Stephen Bechtel Jr., who led family engineering firm on its global drive, dies
Stephen Bechtel Jr., the third-generation heir of the Bechtel Corp. construction empire who led its global drive for 30 years and provided President Reagan with key Cabinet members, has died at his home in San Francisco.
The company said Bechtel died Monday at 95. No cause of death was given.
The Stanford-educated engineer became a billionaire while leading the San Francisco-based firm’s expansion through “mega-projects” in Saudi Arabia, the U.S. and Canada.
At 35, he took over as president from his father in 1960 and oversaw contracts for the San Onofre Nuclear Generating Station in north San Diego County, the Jubail Industrial City in Saudi Arabia and the James Bay hydroelectric project in Canada. In less than two decades, he doubled the company’s size, according to its website.
“As a manager, Steve Bechtel Jr. differed greatly from his father,” the company said in an online profile. “Steve Jr. was in every sense the first professional manager to run the company. Steve Jr. had a grip on the numbers and details of the business in a way that his father never had.”
His net worth was $3.5 billion, according to the Bloomberg Billionaires Index. He and his son Riley were each believed to own 20% of the closely held company, Forbes reported. Riley Bechtel succeeded his father as chief executive officer in 1990.
The grandson of company founder Warren Bechtel, Stephen Bechtel Jr. served on presidential committees and councils while running the construction firm that built Hoover Dam during the Great Depression and more than 500 cargo ships and U.S. Navy tankers during World War II. He advised Lyndon Johnson on urban housing, Richard Nixon on pollution control and productivity, and Nixon and Gerald Ford on industry-labor relations.

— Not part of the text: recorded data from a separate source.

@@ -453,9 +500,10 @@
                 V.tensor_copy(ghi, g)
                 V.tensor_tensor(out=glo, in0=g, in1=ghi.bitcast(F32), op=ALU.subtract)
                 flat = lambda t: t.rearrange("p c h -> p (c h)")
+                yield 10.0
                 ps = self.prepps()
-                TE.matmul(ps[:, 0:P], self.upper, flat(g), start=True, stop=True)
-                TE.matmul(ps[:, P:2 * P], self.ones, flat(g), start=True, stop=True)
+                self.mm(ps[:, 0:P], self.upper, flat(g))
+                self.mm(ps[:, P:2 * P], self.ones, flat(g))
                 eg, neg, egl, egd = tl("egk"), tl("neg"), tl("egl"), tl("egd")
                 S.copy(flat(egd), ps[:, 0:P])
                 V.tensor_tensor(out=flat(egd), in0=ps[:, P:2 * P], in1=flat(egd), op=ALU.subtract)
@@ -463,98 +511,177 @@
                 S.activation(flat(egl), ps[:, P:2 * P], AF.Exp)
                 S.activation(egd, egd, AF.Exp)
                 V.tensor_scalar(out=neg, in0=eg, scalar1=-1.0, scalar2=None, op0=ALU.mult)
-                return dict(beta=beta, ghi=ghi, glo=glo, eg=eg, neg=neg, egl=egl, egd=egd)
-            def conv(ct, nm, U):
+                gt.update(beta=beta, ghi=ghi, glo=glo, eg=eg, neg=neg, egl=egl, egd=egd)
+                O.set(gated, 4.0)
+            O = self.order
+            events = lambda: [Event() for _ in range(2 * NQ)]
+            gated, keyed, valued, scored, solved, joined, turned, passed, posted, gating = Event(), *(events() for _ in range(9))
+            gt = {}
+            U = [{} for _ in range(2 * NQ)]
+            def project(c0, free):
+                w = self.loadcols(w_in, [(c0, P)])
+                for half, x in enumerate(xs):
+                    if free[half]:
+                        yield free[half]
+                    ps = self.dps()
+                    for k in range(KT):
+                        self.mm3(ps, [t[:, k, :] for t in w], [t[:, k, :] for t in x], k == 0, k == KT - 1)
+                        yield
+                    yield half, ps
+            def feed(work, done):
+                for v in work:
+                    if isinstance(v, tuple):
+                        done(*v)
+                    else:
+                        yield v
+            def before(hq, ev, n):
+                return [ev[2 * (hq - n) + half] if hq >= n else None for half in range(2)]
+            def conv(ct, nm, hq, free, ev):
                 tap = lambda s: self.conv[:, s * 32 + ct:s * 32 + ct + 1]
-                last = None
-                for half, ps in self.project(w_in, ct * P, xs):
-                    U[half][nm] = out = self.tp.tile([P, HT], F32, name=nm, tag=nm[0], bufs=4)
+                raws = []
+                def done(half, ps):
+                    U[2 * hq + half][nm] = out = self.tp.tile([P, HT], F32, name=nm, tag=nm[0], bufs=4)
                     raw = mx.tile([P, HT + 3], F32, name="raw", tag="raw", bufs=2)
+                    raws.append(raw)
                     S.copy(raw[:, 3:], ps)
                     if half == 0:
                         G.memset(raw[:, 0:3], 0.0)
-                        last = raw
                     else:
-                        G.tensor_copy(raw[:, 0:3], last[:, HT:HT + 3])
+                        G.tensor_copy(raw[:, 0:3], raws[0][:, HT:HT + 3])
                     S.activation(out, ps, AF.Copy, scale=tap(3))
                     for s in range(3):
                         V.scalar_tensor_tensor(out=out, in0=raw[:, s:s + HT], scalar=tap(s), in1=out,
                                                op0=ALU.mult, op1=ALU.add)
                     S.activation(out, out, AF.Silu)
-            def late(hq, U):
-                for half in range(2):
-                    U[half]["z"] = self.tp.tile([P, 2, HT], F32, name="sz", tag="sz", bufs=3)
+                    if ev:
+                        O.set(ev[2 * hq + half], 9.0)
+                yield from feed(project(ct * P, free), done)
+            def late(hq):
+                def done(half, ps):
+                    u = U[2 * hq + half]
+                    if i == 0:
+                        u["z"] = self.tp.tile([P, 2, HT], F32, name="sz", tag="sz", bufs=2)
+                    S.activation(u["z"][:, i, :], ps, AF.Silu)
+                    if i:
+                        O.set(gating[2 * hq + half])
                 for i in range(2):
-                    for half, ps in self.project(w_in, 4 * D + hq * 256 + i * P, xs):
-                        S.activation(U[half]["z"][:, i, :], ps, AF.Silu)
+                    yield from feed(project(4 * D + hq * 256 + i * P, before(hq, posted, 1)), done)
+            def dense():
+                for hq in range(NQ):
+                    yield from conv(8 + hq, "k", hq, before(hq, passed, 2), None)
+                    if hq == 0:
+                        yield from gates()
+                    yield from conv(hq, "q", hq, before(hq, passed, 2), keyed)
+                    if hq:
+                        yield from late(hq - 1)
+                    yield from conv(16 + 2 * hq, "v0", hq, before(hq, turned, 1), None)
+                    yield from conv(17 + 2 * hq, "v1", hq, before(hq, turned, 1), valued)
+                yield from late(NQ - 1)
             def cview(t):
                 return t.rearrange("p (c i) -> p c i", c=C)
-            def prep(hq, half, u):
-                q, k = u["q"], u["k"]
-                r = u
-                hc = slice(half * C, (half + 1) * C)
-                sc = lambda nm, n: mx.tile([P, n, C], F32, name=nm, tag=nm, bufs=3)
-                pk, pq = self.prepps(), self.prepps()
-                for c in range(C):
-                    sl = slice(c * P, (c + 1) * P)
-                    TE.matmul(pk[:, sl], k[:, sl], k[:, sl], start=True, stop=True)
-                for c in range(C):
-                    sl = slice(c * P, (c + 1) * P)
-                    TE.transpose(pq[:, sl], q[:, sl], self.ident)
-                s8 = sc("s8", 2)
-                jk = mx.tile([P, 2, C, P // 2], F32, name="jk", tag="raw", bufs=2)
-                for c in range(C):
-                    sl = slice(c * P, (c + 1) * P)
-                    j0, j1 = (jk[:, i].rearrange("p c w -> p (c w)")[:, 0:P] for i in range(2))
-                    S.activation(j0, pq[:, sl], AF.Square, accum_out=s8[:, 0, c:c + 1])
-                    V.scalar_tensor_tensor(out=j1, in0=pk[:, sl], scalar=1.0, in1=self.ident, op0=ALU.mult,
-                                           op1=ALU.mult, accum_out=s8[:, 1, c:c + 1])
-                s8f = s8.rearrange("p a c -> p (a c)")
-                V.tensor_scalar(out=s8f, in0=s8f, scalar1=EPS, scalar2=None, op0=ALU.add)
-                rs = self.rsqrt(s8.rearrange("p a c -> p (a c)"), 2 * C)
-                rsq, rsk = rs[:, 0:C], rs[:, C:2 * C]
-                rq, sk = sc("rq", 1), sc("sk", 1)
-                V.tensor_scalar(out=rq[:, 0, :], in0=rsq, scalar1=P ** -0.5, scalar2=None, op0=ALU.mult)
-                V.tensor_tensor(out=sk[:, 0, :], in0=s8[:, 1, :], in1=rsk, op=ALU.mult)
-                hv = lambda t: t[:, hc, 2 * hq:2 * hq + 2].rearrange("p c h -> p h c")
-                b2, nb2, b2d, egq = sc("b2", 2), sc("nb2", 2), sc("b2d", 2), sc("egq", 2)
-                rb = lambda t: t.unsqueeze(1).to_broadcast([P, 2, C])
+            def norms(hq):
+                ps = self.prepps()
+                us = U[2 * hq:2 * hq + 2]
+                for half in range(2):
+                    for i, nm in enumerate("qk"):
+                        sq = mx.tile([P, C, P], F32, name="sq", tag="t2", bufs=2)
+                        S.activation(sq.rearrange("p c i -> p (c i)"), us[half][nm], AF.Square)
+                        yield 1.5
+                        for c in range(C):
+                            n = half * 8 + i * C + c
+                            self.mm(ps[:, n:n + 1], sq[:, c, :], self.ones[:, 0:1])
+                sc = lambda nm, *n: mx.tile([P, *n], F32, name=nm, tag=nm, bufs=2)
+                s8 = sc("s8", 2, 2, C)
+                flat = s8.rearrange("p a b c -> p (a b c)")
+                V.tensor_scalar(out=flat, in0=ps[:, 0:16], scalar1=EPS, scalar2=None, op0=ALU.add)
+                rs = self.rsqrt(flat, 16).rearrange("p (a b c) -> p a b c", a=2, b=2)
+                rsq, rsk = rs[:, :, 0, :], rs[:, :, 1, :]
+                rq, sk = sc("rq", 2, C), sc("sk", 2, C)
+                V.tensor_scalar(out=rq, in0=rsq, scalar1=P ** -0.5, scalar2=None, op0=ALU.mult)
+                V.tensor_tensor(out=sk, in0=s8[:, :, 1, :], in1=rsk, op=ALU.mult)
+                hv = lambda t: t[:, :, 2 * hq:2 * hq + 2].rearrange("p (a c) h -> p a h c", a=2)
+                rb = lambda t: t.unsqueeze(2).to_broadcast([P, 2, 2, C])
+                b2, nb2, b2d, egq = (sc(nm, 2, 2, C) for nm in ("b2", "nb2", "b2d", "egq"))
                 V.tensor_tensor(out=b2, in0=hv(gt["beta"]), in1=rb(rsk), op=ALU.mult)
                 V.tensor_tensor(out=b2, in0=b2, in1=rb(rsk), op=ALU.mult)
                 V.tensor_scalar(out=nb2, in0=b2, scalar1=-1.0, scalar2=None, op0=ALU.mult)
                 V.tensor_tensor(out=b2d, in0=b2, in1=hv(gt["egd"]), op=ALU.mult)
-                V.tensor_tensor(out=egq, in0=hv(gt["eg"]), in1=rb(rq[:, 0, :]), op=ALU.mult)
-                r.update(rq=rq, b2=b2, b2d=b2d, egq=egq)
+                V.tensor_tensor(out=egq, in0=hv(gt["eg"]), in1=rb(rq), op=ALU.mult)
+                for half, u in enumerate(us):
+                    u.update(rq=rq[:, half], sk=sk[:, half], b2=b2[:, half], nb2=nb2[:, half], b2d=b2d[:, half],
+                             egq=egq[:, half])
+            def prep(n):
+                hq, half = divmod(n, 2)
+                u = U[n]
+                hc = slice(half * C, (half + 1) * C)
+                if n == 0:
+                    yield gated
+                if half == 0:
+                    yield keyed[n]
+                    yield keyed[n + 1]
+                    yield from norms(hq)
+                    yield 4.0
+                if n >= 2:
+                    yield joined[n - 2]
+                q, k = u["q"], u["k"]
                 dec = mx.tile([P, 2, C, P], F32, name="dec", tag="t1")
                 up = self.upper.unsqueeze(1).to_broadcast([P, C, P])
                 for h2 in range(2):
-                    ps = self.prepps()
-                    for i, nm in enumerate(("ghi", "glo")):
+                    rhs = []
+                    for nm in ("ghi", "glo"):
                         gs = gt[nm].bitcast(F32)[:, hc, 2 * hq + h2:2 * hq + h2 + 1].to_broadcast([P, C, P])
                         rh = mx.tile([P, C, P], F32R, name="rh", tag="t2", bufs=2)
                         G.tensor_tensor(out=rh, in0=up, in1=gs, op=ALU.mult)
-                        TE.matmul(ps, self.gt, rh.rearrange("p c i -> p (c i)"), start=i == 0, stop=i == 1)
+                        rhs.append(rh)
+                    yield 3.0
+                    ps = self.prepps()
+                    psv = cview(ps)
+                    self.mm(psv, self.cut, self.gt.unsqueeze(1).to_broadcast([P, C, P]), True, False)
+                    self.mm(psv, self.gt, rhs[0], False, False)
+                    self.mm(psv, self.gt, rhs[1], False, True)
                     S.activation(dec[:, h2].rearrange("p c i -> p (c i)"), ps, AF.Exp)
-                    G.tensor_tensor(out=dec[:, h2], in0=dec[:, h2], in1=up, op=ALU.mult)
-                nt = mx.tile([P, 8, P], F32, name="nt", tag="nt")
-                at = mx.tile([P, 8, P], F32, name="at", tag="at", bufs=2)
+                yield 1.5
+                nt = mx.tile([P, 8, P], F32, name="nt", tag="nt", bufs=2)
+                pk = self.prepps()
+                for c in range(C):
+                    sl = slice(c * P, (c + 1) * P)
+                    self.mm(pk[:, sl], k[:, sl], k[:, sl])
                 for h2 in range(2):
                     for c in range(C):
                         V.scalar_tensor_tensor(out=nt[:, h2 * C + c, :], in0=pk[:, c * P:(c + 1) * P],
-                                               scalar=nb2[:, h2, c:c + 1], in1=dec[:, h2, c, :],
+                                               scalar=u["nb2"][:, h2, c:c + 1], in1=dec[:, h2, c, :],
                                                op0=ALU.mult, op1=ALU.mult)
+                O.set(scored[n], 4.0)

Bechtel Corp.’s ties to government drew accusations of cronyism. Its partner in the wartime shipyards was steel executive John McCone, who later became director of the CIA under Presidents Kennedy and Johnson.
Two decades later, Bechtel alumni joined Reagan’s Cabinet when George Shultz, a Bechtel president, became secretary of State, and Caspar Weinberger Jr., Bechtel’s general counsel, was named Defense secretary. Public concern about the company’s influence was intensified by the culture of secrecy nurtured by its chairman.
“He had no patience with troublesome stockholders or filings with the Securities and Exchange Commission, and even less for the prying scrutiny of the public and the press,” according to a 1988 Fortune magazine story.
The company’s most well-known project during Bechtel’s tenure was the construction of an industrial city in the Saudi fishing village of Jubail. The plan, which began in 1975 and cost more than $30 billion, created a center for more than 160 enterprises and housing for almost 90,000 full-time residents, according to the website of Jubail University College.
In 1983, the development was cited in the Guinness Book of Records as the largest engineering and construction program ever attempted. With extensions planned to the existing city, Jubail was still the world’s largest civil-engineering project as of 2017, according to Bechtel Corp.
Before stepping down as chairman in 1990, Bechtel had presided over the construction of San Francisco’s Bay Area Rapid Transit System; the early stages of the Channel Tunnel project that linked the U.K. with France through a 31-mile undersea railway at a cost of $14.7 billion; and the James Bay Hydro Complex, a $13.8-billion undertaking in northwestern Quebec that harnessed the energy of four rivers and helped fuel the province’s economy.
During his tenure, he also served in an advisory role at Caltech, Purdue, MIT and Stanford.
Stephen Davison Bechtel Jr. was born May 10, 1925, in Oakland to Stephen D. Bechtel Sr. and the former Laura Peart. He had a sister, Barbara.
In 1943, Bechtel enrolled at the University of Colorado, as part of the Marine Corps Officer Cadet Unit. He transferred to Purdue University in West Lafayette, Ind., where he earned a bachelor of science degree in engineering. He received a master’s in business administration from Stanford University in 1948.
Bechtel then joined the family business and worked on a pipeline project in Texas and on other construction jobs around the U.S. and Canada. He became chairman in 1973.
In 1991, President George H.W. Bush awarded him the National Medal of Technology, the highest U.S. honor for technical achievement. In 2009, the Boy Scouts of America announced plans for a national scouting center based in West Virginia after the S.D. Bechtel Jr. Foundation donated $50 million, the largest gift in the history of the Boy Scouts.
“Scouting made a tremendous impact on my life,” Bechtel said. “It’s the source of some of my fondest memories.”
With his wife, the former Elizabeth Mead Hogan, whom he married in 1946, Bechtel had five children.